The table below appeared in our January Market Observer, which we’ve updated for the first six months of 2022. We commented in January that “The financial markets in 2021 continued to rejoice in the plentiful supply, if not oversupply, of money.” Now the markets are fearful of the removal of money by central banks and the stars of 2021 are getting clobbered. There was no safe haven except for cash. Normally, government bonds go up in price and down in yield when “risk assets” sell off, but this was not the case as the Bloomberg U.S. Treasury Bond Index was down 9.1%.

The curious thing is that we are not seeing anything close to panic in the financial markets, except possibly for Crypto and the overvalued Meme and Tech stocks. This makes sense. The discount rate on financial assets is a combination of the “risk free” rate and risk premiums. Most of the damage has been from the rising discount rate, especially on long duration assets like longer term bonds and growth stocks. We have seen government bond yields climb, but we are not seeing anything close to panic or distress in the credit and stock markets, as their risk premium has only increased moderately. Indeed, the LSTA Leveraged Loan Index is only down 4.6% year-to-date, well ahead of U.S. Treasury Bonds and the U.S. Corporate Bond Index.

The charts below of the yield spread on corporate bonds tell this tale. The yield spread of Investment Grade bonds are far below the levels of past distressed markets.

The same is true for High Yield bonds, which have widened in yield spread but are nowhere near prior spread wide levels.

Passing on Aggressive

It is a Canso axiom that the most illiquid and speculative investments fall the most in illiquid markets. We are not seeing this yet and, while many see great value at present in “risk assets”, we believe that the compensation is still not sufficient for the risks we see ahead.

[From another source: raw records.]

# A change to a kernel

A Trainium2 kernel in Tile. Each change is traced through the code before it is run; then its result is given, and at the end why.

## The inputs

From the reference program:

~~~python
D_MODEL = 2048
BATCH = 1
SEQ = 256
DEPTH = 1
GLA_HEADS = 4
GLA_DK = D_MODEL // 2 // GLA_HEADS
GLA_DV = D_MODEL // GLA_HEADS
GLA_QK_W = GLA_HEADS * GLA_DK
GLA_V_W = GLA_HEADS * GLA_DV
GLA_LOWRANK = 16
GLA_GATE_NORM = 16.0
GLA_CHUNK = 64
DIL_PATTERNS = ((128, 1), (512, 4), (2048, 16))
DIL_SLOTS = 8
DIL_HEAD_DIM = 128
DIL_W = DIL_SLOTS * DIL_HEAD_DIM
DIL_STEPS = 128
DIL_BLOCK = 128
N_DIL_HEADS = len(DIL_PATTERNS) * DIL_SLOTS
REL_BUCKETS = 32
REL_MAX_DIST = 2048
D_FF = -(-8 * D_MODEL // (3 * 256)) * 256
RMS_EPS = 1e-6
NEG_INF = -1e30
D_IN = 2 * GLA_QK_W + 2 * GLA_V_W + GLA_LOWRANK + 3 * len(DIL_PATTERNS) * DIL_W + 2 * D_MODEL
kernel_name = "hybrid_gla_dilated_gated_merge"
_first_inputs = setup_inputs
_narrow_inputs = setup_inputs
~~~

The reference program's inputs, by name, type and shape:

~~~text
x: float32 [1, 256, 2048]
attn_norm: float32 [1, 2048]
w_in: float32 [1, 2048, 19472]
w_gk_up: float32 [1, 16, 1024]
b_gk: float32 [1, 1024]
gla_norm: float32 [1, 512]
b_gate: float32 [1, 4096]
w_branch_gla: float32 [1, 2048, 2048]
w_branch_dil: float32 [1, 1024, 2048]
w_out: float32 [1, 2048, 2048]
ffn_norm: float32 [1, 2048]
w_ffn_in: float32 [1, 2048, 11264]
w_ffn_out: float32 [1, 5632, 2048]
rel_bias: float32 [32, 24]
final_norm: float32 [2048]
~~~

The 2nd Quarter of 2022 closed with falling yields and bond market optimism that the Federal Reserve wouldn’t be as aggressive as it had broadcasted. On the other hand, bonds have rallied several times in the first half of 2022, and then proceeded to sell off again.

We believe that the market is underestimating the amount of tightening that the Federal Reserve and other central banks have to do to get inflation under control. That means less money available and that markets will get much more illiquid.

We see a lot more potential downside than upside at present and prefer to continue keeping our portfolios in higher quality and liquid securities.  The last two years have seen the most liquidity injected into the financial system in our careers. We think the reversal of this liquidity will take more time than the markets expect, and this could very well result in a grinding battle of investment attrition that most investors aren’t prepared for.

We are prepared, and like our namesake Canso aircraft, our portfolios are well suited for the heavy weather we see ahead.